(Records from a data source)
---+---

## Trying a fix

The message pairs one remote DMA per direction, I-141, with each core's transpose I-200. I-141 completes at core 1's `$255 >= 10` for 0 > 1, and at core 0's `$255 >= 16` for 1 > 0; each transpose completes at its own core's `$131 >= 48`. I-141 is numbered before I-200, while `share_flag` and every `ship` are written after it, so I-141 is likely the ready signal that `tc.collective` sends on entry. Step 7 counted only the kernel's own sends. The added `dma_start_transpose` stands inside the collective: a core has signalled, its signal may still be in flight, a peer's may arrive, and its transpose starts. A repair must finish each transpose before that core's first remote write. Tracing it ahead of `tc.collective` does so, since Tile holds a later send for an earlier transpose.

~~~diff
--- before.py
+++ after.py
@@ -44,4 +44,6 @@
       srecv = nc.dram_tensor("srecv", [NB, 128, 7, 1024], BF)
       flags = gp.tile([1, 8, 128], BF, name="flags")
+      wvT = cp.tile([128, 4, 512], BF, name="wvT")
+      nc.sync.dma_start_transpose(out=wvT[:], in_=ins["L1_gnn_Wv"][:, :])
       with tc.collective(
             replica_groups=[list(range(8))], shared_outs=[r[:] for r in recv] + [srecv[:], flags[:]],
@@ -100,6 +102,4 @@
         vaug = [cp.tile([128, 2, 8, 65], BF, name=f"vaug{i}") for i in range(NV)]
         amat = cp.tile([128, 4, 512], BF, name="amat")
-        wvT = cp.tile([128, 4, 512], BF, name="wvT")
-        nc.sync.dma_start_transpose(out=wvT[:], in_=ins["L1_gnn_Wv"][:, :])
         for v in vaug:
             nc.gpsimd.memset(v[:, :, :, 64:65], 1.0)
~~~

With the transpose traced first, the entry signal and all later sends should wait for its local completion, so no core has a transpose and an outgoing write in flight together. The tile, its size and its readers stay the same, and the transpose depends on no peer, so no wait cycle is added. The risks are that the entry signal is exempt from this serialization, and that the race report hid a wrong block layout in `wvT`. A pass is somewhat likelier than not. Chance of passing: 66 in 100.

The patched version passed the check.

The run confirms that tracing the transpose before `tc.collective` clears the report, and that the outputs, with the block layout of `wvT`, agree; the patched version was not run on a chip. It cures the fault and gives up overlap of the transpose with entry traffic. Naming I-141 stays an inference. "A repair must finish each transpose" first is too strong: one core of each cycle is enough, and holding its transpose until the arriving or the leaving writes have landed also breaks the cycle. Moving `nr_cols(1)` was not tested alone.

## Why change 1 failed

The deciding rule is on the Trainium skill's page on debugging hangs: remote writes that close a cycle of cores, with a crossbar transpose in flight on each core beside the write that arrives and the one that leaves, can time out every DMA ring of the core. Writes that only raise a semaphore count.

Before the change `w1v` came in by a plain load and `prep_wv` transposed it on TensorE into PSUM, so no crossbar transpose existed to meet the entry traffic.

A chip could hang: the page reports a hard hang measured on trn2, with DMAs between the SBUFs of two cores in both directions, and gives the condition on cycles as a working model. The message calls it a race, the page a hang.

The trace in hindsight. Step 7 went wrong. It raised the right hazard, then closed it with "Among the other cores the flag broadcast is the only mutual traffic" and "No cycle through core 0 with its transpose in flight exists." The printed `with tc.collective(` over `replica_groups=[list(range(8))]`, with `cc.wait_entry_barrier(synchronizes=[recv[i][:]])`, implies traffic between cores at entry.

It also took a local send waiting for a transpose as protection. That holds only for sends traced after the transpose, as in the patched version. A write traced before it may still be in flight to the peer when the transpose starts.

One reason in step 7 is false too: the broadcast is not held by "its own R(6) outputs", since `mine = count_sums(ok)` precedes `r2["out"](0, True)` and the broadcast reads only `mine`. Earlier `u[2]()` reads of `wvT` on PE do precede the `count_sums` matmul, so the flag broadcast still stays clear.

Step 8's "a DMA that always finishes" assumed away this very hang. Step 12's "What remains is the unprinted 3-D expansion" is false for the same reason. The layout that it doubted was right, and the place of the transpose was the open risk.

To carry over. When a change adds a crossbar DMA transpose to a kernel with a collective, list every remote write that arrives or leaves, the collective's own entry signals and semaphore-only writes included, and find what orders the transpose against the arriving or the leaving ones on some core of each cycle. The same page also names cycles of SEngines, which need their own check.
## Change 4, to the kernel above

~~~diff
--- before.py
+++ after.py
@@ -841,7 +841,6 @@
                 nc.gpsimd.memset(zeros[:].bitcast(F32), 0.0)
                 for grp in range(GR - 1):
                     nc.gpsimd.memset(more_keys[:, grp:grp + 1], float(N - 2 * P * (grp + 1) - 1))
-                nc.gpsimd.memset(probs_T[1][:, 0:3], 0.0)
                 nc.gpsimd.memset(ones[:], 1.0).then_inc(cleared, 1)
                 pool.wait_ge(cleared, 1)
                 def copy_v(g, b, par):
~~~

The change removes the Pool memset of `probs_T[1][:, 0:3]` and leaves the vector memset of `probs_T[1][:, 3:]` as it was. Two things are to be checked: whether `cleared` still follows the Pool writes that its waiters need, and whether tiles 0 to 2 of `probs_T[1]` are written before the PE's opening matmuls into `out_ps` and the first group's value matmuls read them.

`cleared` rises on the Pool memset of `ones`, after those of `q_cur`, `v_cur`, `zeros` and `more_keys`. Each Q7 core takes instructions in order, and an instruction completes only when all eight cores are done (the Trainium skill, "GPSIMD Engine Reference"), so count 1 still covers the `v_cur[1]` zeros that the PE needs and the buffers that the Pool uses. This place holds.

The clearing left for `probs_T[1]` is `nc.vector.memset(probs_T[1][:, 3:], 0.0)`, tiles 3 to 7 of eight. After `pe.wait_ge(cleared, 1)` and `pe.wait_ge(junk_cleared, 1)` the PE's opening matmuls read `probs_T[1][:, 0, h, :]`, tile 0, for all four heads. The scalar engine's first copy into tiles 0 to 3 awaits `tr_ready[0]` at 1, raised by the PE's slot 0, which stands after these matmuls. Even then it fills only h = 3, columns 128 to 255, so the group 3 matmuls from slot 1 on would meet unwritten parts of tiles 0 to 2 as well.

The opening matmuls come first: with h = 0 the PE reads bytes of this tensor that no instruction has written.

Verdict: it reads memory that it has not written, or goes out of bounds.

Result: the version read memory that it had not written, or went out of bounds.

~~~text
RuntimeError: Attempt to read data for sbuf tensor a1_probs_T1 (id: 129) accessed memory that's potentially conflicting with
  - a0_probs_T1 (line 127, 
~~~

---+---

Each line in the records above must be returned exactly as it stands.

## Trying a fix

The message pairs one remote DMA per direction, I-141, with each core's transpose I-200. I-141 completes at core 1's `$255 >= 10` for 0 > 1, and at core 0's `$255 >= 16` for 1 > 0; each transpose completes at its own core's `$131 >= 48`. I-141 is numbered before I-200, while `share_flag` and every `ship` are written after it, so I-141 is likely the ready signal that `tc.collective` sends on entry. Step 7 counted only the kernel's own sends. The added `dma_start_transpose` stands inside the collective: a core has signalled, its signal may still be in flight, a peer's may arrive, and its transpose starts. A repair must finish each transpose before that core's first remote write. Tracing it ahead of `tc.collective` does so, since Tile holds a later send for an earlier transpose.

~~~diff
--- before.py
+++ after.py
@@ -44,4 +44,6 @@
       srecv = nc.dram_tensor("srecv", [NB, 128, 7, 1024], BF)
       flags = gp.tile([1, 8, 128], BF, name="flags")
+      wvT = cp.tile([128, 4, 512], BF, name="wvT")
+      nc.sync.dma_start_transpose(out=wvT[:], in_=ins["L1_gnn_Wv"][:, :])
       with tc.collective(
             replica_groups=[list(range(8))], shared_outs=[r[:] for r in recv] + [srecv[:], flags[:]],
@@ -100,6 +102,4 @@
         vaug = [cp.tile([128, 2, 8, 65], BF, name=f"vaug{i}") for i in range(NV)]
         amat = cp.tile([128, 4, 512], BF, name="amat")
-        wvT = cp.tile([128, 4, 512], BF, name="wvT")
-        nc.sync.dma_start_transpose(out=wvT[:], in_=ins["L1_gnn_Wv"][:, :])
         for v in vaug:
             nc.gpsimd.memset(v[:, :, :, 64:65], 1.0)
~~~

With the transpose traced first, the entry signal and all later sends should wait for its local completion, so no core has a transpose and an outgoing write in flight together. The tile, its size and its readers stay the same, and the transpose depends on no peer, so no wait cycle is added. The risks are that the entry signal is exempt from this serialization, and that the race report hid a wrong block layout in `wvT`. A pass is somewhat likelier than not. Chance of passing: 66 in 100.

The patched version passed the check.

The run confirms that tracing the transpose before `tc.collective` clears the report, and that the outputs, with the block layout of `wvT`, agree; the patched version was not run on a chip. It cures the fault and gives up overlap of the transpose with entry traffic. Naming I-141 stays an inference. "A repair must finish each transpose" first is too strong: one core of each cycle is enough, and holding its transpose until the arriving or the leaving writes have landed also breaks the cycle. Moving `nr_cols(1)` was not tested alone.

## Why change 1 failed

The deciding rule is on the Trainium skill's page on debugging hangs: remote writes that close a cycle of cores, with a crossbar transpose in flight on each core beside the write that arrives and the one that leaves, can time out every DMA ring of the core. Writes that only raise a semaphore count.

Before the change `w1v` came in by a plain load and `prep_wv` transposed it on TensorE into PSUM, so no crossbar transpose existed to meet the entry traffic.

A chip could hang: the page reports a hard hang measured on trn2, with DMAs between the SBUFs of two cores in both directions, and gives the condition on cycles as a working model. The message calls it a race, the page a hang.

The trace in hindsight. Step 7 went wrong. It raised the right hazard, then closed it with "Among the other cores the flag broadcast is the only mutual traffic" and "No cycle through core 0 with its transpose in flight exists." The printed `with tc.collective(` over `replica_groups=[list(range(8))]`, with `cc.wait_entry_barrier(synchronizes=[recv[i][:]])`, implies traffic between cores at entry.

It also took a local send waiting for a transpose as protection. That holds only for sends traced after the transpose, as in the patched version. A write traced before it may still be in flight to the peer when the transpose starts.

One reason in step 7 is false too: the broadcast is not held by "its own R(6) outputs", since `mine = count_sums(ok)` precedes `r2["out"](0, True)` and the broadcast reads only `mine`. Earlier `u[2]()` reads of `wvT` on PE do precede the `count_sums` matmul, so the flag broadcast still stays clear.

Step 8's "a DMA that always finishes" assumed away this very hang. Step 12's "What remains is the unprinted 3-D expansion" is false for the same reason. The layout that it doubted was right, and the place of the transpose was the open risk.

To carry over. When a change adds a crossbar DMA transpose to a kernel with a collective, list every remote write that arrives or leaves, the collective's own entry signals and semaphore-only writes included, and find what orders the transpose against the arriving or the leaving ones on some core of each cycle. The same page also names cycles of SEngines, which need their own check.
## Change 4, to the kernel above

~~~diff
--- before.py
+++ after.py
@@ -841,7 +841,6 @@
                 nc.gpsimd.memset(zeros[:].bitcast(F32), 0.0)
                 for grp in range(GR - 1):
                     nc.gpsimd.memset(more_keys[:, grp:grp + 1], float(N - 2 * P * (grp + 1) - 1))
-                nc.gpsimd.memset(probs_T[1][:, 0:3], 0.0)
                 nc.gpsimd.memset(ones[:], 1.0).then_inc(cleared, 1)
                 pool.wait_ge(cleared, 1)
                 def copy_v(g, b, par):
~~~

The change removes the Pool memset of `probs_T[1][:, 0:3]` and leaves the vector memset of `probs_T[1][:, 3:]` as it was. Two things are to be checked: whether `cleared` still follows the Pool writes that its waiters need, and whether tiles 0 to 2 of `probs_T[1]` are written before the PE's opening matmuls into `out_ps` and the first group's value matmuls read them.

`cleared` rises on the Pool memset of `ones`, after those of `q_cur`, `v_cur`, `zeros` and `more_keys`. Each Q7 core takes instructions in order, and an instruction completes only when all eight cores are done (the Trainium skill, "GPSIMD Engine Reference"), so count 1 still covers the `v_cur[1]` zeros that the PE needs and the buffers that the Pool uses. This place holds.

The clearing left for `probs_T[1]` is `nc.vector.memset(probs_T[1][:, 3:], 0.0)`, tiles 3 to 7 of eight. After `pe.wait_ge(cleared, 1)` and `pe.wait_ge(junk_cleared, 1)` the PE's opening matmuls read `probs_T[1][:, 0, h, :]`, tile 0, for all four heads. The scalar engine's first copy into tiles 0 to 3 awaits `tr_ready[0]` at 1, raised by the PE's slot 0, which stands after these matmuls. Even then it fills only h = 3, columns 128 to 255, so the group 3 matmuls from slot 1 on would meet unwritten parts of tiles 0 to 2 as well.

The opening matmuls come first: with h = 0 the PE reads bytes of this tensor that no instruction has written.

Verdict: it reads memory that it has not written, or goes out of bounds.

Result: the version read memory that it had not written, or went out of bounds.

~~~text
RuntimeError: Attempt to read data for sbuf tensor a1_probs_T1 (id: 129) accessed memory that's potentially conflicting with
  - a0_probs_T1 (line 127, 
~~~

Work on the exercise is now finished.